Francesco Bonfio, enotecario e presidente dell'Associazione Italiana Enotecari Professionisti, ha condiviso il seguente ricordo di Giorgio.

   Giorgio era un enologo straordinariamente talentuoso, un assaggiatore tecnico estremamente dotato e un gastronome altamente colto. La sua scomparsa lascia un vuoto insostituibile nel mondo del vino italiano e internazionale.

    Tra i tanti ricordi di lui, questo si distingue: nel 1983 conobbe André Tchelistcheff e gli fece assaggiare il suo Pinot Bianco dell'Alto Adige del 1961 (Sud Tiroler Weissburgunder). Dopo aver assaggiato il vino, l'enologo russo, creatore di ottimi vini in California, si inginocchiò davanti a lui.

    La sua esperienza tecnica ha permesso di unire il rigore scientifico con il genio. La sua cultura umanistica gli ha permesso di giudicare la qualità di un vino o di un piatto non solo in termini di organolettica, ma anche in termini di armonia, equilibrio, raffinatezza ed eleganza.

    Come tutte le persone di "carattere", era un personaggio con una personalità forte ed autorevole. Non ha mai evitato di condividere la sua opinione, anche di fronte alla presunta autorità. Non ha mai esitato a sottolineare i difetti di qualcuno, che sia uno chef o un enologo. Acclamato, amato, odiato, riverito, a volte difficile da sopportare, una fonte infinita di invidia - e gli piaceva tutto. Andare contro corrente è stato il suo capriccio, ma ha anche svelato la sua apertura intellettuale e la sua poliedrica capacità di affrontare qualsiasi problema da tutte le prospettive.

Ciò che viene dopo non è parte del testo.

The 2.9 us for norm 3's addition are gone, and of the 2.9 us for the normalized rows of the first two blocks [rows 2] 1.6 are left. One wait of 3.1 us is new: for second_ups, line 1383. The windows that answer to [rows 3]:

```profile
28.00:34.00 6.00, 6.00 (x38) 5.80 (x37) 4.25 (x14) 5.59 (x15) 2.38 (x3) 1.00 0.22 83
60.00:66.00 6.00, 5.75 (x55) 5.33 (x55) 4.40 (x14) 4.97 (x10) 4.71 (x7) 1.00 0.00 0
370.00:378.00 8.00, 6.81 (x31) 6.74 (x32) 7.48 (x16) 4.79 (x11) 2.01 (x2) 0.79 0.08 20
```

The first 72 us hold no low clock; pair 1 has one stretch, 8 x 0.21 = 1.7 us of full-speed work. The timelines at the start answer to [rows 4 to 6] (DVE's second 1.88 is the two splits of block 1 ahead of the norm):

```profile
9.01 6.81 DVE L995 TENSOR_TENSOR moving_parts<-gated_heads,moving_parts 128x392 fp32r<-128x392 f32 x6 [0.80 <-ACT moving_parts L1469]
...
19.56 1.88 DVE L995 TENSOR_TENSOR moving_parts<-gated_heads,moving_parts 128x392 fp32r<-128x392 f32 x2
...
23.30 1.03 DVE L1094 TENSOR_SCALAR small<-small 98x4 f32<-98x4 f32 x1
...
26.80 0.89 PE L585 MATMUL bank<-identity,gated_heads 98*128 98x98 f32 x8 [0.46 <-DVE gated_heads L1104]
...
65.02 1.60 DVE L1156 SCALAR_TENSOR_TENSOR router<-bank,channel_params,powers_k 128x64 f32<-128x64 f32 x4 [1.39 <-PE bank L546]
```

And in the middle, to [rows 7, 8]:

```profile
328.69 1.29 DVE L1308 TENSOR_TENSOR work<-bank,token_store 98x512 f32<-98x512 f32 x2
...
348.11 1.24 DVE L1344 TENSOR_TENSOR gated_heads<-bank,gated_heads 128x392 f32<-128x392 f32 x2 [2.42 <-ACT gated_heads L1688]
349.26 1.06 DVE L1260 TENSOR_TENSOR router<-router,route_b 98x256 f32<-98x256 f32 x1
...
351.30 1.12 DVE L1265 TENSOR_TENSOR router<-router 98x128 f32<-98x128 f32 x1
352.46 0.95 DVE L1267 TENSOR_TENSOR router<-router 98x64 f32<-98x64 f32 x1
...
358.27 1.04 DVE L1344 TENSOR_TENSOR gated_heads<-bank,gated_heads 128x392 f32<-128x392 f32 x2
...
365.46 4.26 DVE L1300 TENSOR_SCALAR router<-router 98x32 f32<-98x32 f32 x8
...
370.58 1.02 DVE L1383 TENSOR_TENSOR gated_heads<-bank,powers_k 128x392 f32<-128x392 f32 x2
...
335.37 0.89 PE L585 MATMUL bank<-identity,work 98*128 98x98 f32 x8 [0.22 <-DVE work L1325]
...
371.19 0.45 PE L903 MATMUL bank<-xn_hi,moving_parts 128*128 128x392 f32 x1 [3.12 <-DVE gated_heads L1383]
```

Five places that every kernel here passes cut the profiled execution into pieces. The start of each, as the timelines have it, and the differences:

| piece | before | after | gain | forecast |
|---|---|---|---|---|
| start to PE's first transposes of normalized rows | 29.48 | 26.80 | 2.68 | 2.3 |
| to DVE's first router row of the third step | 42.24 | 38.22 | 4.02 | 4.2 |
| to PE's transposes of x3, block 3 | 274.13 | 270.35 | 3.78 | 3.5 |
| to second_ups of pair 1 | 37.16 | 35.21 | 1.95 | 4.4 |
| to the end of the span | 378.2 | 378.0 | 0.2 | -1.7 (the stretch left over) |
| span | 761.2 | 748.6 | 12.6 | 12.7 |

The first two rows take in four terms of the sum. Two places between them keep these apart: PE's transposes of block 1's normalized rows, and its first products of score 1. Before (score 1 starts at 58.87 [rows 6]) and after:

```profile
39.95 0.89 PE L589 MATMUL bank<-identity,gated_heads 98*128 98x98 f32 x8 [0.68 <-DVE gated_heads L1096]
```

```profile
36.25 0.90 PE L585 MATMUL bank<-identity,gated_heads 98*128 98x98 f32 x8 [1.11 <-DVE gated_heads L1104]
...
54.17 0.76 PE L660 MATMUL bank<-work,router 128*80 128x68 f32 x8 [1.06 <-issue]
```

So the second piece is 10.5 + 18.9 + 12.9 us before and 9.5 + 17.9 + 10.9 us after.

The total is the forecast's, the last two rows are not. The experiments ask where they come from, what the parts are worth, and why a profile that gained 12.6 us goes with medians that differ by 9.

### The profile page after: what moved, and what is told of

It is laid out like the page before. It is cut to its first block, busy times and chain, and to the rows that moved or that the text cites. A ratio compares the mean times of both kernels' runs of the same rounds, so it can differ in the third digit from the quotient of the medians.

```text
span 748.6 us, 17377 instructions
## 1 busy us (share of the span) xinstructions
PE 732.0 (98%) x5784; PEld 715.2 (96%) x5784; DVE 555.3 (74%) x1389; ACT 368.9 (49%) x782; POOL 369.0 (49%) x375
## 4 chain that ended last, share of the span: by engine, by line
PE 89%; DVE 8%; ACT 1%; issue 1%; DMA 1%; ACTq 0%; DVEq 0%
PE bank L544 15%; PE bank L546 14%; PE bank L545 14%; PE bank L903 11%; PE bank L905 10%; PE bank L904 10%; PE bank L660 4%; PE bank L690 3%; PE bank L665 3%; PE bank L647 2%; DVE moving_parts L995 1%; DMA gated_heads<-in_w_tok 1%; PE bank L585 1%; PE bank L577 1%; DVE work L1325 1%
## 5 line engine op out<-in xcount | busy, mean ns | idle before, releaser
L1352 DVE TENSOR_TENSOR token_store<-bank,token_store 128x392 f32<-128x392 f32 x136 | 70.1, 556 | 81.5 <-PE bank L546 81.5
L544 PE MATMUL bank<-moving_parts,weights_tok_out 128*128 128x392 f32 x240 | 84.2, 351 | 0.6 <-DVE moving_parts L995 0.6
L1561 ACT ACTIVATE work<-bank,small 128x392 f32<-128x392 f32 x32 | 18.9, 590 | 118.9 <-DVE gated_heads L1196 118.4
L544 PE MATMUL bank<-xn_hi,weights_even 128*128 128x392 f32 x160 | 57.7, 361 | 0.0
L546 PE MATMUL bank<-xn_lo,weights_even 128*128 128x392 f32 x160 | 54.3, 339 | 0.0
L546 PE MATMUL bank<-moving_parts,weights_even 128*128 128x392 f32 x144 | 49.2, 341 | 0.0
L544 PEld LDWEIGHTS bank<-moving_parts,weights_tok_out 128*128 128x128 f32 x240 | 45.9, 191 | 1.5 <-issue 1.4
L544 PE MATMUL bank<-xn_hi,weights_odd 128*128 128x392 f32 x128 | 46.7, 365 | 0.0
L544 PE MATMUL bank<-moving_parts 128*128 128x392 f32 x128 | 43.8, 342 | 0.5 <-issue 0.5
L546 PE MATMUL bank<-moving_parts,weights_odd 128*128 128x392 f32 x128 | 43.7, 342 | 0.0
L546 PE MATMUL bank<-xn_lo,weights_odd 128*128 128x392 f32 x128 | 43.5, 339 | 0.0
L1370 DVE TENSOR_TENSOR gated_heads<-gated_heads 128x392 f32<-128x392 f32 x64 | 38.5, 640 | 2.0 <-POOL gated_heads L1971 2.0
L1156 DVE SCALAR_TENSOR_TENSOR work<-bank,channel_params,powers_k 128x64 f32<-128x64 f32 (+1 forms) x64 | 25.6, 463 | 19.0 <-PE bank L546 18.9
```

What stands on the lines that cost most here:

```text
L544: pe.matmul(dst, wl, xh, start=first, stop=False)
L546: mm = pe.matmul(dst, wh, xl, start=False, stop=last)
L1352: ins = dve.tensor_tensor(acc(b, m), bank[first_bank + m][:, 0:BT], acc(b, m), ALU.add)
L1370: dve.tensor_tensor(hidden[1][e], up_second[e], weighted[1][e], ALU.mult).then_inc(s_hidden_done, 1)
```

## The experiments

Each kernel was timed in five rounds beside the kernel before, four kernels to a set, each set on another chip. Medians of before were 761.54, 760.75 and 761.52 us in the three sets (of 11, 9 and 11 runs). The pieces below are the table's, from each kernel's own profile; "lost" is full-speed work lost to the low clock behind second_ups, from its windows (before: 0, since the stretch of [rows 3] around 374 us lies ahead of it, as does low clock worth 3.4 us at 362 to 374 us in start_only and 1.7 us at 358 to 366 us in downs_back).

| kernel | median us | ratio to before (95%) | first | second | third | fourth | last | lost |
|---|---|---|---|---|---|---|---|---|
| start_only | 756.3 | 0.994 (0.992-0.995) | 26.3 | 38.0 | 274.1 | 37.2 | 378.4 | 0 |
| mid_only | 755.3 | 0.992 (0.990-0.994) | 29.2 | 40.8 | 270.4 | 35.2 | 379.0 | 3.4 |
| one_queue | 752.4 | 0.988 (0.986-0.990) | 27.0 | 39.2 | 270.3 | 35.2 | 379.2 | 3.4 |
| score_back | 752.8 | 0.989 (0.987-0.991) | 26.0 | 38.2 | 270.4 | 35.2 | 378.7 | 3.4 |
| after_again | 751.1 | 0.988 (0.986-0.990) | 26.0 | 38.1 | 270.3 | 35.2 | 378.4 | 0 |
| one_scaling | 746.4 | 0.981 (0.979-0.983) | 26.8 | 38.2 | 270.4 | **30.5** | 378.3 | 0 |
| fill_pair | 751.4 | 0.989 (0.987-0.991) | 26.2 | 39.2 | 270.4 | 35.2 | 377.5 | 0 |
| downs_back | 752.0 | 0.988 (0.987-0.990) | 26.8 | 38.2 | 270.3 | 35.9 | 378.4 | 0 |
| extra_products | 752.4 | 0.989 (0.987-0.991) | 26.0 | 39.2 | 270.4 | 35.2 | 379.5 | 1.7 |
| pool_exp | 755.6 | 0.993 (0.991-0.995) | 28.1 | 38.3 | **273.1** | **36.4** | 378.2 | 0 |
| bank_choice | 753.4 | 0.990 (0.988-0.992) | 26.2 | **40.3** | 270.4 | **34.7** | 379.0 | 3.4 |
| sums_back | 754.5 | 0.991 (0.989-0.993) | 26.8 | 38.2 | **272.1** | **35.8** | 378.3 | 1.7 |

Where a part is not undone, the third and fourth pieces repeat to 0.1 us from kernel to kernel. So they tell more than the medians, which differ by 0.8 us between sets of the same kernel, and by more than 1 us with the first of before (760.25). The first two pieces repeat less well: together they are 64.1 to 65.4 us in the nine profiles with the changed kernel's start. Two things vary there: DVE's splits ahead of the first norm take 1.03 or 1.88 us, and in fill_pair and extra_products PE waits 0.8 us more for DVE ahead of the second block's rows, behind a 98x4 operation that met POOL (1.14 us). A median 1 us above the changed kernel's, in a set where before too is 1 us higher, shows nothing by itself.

    Non è mai arrivato in tempo. E a volte non si è presentato affatto. Aveva una curiosità inesorabile, insaziabile. Nello stesso tavolo, poteva parlare di biotecnologia, elementi di gusto, corse automobilistiche e Bolzano. Era un mitteleuropeo che parlava fluentemente inglese, francese, tedesco e italiano. Chi lo ha conosciuto sarà sempre orgoglioso di aver goduto di questo privilegio. E lo onorerà continuando a seguire i suoi insegnamenti.

Coloro che lo hanno conosciuto hanno perso molto con la sua morte. Nel mondo dell'enogastronomia, se non sai chi sia Giorgio Grai, stai chiaramente perdendo qualcosa. Ma non averlo conosciuto è un difetto per il quale non esiste un rimedio.

Sit tibi terra levis Giorgio. Ci mancherai molto.